Прием, кажется, сработал. Маша засопела. Кирилл решил, что останется покараулить еще, пока не убедится, что ее больше не будет тошнить. Каюта ныряла и поднималась. Тошнота накатывала и у Кирилла. В закрытом помещении качку переносить было гораздо тяжелее. Иногда судно так тяжко содрогалось своим корпусом, будто натыкалось не на волну, а на бетонный волнолом. Похоже, легенды, описывающие шторма у мыса Игольный, не сильно преувеличивали разгул стихии.

Спустя час Кириллу показалось, что щеки Маши немного зарумянились. Он нагнулся, чтобы послушать ее дыхание. Девушка дышала ровно. Теперь можно было вернуться в комнату отдыха, проведать Карла, который наверняка уже начал беспокоиться из-за отсутствия хозяина. Идти было тяжело. Корабль сильно кренился с носа на корму, что по ощущениям выглядело, будто он становился вертикально. Пару раз Кирилл не находил за что уцепиться и скатывался по полу.

По дороге он наткнулся на дверь, ведущую на палубу. В двери имелся круглый иллюминатор. Кирилл выглянул в него. Лучше бы он этого не делал. Сквозь забрызганное водой стекло он увидел гигантские серые водяные валы, вздымающиеся вокруг корабля. Большой десантный корабль в их окружении больше таковым не казался. Стихия выглядела мощнее и опаснее.

Перед волной судно катилось вниз, как в яму. Водяной вал обрушивался на палубу, скрывая нос корабля почти полностью, потом начинался подъем на гребень и снова скольжение вниз. Сквозь пелену штормовой взвеси, закрывающей обзор как туманом, Кирилл разглядел огни. Совсем рядом с ними шло еще одно судно. Кирилл подумал, что оно потеряло управление. Вряд ли бы кто-то решился так сближаться в шторм. Огни то терялись в пелене, то появлялись снова, будто были игрой воображения.

В коридоре появился офицер.

— Вы знаете, что рядом с нами корабль? — спросил его Кирилл.

— Знаем. У них трещина в корпусе. Передают «мейдей» в эфир, но реально помочь им никак, пока штормит.

— Пассажирское судно?

— Нет, сухогруз какой-то.

— Ясно. Мы будем рядом с ним до конца шторма?

— Ну, да, если на дно раньше не уйдет, — офицер пошел дальше по своим служебным делам.

Кирилл передернул плечами, представив себя на тонущем судне. Ему стало страшно оставаться в одиночестве и он спешно направился в комнату отдыха. Из тех, кто бы здесь до того, как он ушел, осталось меньше половины.

— Тошнотиками оказались, — высказался об отсутствующих Черных. — Мало пороху нюхали. Я-то по молодости побороздил моря-океаны в экспедициях. Союз многое мог себе позволить для ученых. Твоему другу, кажется, тоже неможется.

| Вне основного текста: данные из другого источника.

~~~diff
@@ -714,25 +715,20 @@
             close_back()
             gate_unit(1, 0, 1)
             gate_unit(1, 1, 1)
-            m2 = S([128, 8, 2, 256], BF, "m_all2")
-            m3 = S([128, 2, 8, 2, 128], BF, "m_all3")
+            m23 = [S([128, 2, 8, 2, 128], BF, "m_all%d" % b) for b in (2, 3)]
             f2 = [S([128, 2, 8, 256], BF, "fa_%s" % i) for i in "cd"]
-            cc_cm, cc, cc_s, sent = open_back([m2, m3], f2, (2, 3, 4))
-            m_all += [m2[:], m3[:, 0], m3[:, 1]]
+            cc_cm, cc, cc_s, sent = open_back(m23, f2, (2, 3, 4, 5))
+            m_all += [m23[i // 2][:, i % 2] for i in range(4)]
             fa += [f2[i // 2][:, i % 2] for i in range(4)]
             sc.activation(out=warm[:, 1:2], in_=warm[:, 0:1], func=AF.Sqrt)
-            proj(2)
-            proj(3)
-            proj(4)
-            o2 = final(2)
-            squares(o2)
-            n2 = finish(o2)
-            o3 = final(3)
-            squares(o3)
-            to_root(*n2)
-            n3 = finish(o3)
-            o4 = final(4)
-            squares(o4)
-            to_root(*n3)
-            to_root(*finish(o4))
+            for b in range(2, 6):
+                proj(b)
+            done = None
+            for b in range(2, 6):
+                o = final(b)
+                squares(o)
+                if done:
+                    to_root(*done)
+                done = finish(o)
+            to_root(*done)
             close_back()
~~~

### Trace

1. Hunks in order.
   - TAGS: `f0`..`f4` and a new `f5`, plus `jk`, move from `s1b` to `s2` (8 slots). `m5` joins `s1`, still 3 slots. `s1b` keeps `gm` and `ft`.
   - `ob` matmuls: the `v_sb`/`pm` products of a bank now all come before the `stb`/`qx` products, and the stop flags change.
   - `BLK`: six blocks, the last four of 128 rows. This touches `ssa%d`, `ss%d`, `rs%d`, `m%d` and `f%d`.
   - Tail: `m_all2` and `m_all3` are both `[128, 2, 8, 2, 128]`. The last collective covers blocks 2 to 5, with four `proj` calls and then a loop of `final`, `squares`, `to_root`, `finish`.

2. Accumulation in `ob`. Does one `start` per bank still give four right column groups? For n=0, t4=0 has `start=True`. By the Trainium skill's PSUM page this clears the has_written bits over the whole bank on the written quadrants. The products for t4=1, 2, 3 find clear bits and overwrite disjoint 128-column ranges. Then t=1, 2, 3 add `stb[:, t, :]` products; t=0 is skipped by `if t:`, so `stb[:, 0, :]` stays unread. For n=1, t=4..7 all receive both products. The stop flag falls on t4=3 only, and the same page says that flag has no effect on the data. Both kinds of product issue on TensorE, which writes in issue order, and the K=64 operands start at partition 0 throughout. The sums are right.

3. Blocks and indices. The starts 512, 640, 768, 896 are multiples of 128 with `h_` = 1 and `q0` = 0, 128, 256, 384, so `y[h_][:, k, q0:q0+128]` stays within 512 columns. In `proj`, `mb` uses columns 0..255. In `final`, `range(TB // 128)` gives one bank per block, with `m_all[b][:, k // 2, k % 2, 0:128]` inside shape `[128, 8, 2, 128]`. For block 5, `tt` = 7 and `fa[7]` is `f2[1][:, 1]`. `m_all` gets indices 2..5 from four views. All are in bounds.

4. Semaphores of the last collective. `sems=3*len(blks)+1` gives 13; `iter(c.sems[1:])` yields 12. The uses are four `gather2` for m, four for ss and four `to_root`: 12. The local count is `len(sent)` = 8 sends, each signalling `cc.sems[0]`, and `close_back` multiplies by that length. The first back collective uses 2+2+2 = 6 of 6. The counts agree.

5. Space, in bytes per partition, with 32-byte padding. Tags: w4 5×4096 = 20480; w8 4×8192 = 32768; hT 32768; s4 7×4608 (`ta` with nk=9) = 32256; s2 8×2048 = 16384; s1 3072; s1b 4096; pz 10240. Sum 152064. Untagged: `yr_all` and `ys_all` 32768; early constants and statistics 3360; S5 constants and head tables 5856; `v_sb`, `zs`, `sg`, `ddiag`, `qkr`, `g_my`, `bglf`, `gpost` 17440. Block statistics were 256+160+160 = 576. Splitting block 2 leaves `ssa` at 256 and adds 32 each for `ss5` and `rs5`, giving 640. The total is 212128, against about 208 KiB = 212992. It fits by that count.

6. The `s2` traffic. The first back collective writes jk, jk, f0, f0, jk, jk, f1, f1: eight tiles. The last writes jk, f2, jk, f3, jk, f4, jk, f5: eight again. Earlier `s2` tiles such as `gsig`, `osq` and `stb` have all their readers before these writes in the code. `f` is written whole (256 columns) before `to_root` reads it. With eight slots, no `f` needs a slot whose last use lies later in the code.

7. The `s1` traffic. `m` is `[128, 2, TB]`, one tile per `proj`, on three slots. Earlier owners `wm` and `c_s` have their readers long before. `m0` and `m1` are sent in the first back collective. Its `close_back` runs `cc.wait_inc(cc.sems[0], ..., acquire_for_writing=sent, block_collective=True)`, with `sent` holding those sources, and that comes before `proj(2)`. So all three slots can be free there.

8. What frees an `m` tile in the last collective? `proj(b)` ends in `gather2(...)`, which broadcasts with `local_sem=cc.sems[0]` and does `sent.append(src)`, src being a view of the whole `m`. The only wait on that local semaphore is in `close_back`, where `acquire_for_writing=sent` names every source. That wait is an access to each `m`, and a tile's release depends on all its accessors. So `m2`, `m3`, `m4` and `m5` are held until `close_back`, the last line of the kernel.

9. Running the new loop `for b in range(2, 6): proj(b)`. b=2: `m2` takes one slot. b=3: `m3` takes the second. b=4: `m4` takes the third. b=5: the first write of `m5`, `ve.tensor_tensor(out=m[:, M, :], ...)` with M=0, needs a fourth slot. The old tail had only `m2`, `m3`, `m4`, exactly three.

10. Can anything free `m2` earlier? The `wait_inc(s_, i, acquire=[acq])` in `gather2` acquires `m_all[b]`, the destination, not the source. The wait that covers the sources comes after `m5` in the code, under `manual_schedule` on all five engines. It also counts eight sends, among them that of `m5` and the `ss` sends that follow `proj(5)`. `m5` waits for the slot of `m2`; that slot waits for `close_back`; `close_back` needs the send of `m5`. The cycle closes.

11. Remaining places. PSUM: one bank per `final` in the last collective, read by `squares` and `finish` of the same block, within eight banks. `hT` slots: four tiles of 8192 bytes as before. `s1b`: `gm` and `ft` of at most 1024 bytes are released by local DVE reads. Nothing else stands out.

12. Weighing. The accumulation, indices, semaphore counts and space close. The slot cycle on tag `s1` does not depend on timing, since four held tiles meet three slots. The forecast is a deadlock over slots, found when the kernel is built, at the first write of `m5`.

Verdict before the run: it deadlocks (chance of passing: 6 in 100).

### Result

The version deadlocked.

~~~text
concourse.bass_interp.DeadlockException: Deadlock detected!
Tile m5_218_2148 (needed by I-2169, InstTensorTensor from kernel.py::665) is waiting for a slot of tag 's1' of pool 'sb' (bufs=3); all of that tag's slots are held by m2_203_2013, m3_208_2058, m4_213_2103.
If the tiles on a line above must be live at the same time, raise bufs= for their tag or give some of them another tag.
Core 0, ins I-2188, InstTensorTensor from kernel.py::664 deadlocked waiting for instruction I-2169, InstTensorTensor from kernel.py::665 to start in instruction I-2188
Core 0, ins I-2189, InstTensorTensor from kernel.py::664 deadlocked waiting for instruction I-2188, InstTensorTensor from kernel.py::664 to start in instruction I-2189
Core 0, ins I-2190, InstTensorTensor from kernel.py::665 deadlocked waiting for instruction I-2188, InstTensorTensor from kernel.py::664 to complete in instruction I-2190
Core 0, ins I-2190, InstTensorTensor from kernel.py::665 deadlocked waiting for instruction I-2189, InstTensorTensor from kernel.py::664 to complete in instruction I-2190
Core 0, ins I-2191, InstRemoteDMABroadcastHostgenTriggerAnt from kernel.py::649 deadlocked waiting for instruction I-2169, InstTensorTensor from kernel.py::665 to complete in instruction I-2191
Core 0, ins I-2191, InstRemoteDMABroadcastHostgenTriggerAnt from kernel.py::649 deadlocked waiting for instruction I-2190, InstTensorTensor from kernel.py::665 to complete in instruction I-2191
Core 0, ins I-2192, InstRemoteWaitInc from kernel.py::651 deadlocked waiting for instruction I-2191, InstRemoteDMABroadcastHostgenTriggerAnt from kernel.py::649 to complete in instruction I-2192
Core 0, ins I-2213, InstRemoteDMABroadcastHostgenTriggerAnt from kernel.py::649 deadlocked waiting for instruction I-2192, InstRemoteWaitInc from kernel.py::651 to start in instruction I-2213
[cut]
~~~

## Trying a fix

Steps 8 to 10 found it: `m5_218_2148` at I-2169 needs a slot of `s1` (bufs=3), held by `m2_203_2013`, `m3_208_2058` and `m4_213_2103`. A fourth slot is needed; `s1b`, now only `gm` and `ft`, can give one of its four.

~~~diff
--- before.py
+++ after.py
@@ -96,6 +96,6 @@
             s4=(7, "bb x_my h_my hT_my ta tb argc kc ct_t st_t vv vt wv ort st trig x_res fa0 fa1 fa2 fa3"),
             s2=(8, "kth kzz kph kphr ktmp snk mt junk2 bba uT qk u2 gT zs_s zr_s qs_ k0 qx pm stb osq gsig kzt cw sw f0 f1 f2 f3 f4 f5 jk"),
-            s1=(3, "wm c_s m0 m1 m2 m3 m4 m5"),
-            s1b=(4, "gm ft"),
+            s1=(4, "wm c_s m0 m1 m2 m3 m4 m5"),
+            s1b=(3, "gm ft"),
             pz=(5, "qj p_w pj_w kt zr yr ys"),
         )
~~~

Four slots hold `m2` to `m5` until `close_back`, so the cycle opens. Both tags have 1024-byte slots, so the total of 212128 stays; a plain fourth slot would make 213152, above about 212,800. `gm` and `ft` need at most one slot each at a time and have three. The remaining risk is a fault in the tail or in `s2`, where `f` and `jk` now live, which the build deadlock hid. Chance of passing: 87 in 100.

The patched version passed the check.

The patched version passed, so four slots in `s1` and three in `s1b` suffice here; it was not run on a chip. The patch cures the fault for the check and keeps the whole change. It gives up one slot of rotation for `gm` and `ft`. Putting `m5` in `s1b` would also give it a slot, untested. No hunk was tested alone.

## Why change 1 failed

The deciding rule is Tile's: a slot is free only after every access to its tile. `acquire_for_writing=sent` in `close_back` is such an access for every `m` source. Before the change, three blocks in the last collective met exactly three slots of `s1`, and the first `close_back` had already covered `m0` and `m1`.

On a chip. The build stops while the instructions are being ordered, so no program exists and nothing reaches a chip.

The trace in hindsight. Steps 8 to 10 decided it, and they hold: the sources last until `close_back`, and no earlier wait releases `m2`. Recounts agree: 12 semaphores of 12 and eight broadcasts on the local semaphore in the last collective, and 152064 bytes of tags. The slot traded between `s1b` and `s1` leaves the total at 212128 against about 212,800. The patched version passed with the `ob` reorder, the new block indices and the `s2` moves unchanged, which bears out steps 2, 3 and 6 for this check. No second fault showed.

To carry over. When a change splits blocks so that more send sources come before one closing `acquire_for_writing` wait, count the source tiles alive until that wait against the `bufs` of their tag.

Карл лежал на диванчике, на боку. Его щеки и конечности двигались вверх- вниз вместе с амплитудой колебаний судна. Кирилл хорошо знал четвероногого друга, чтобы понять, как ему плохо. Он сел рядом с мопсом и тоже взял его за заднюю лапу, как недавно Машу. Карл едва повел одним глазом в его сторону.

— Крепись, друг. Никто не знал, что до этого дойдет. Думали, слетаем туда- обратно, потратим на это два дня и вернемся. А у нас уже, вон сколько приключений набралось, перестрелка в аэропорту, минометный обстрел, шторм, и когда мы с тобой домой вернемся, одному богу известно.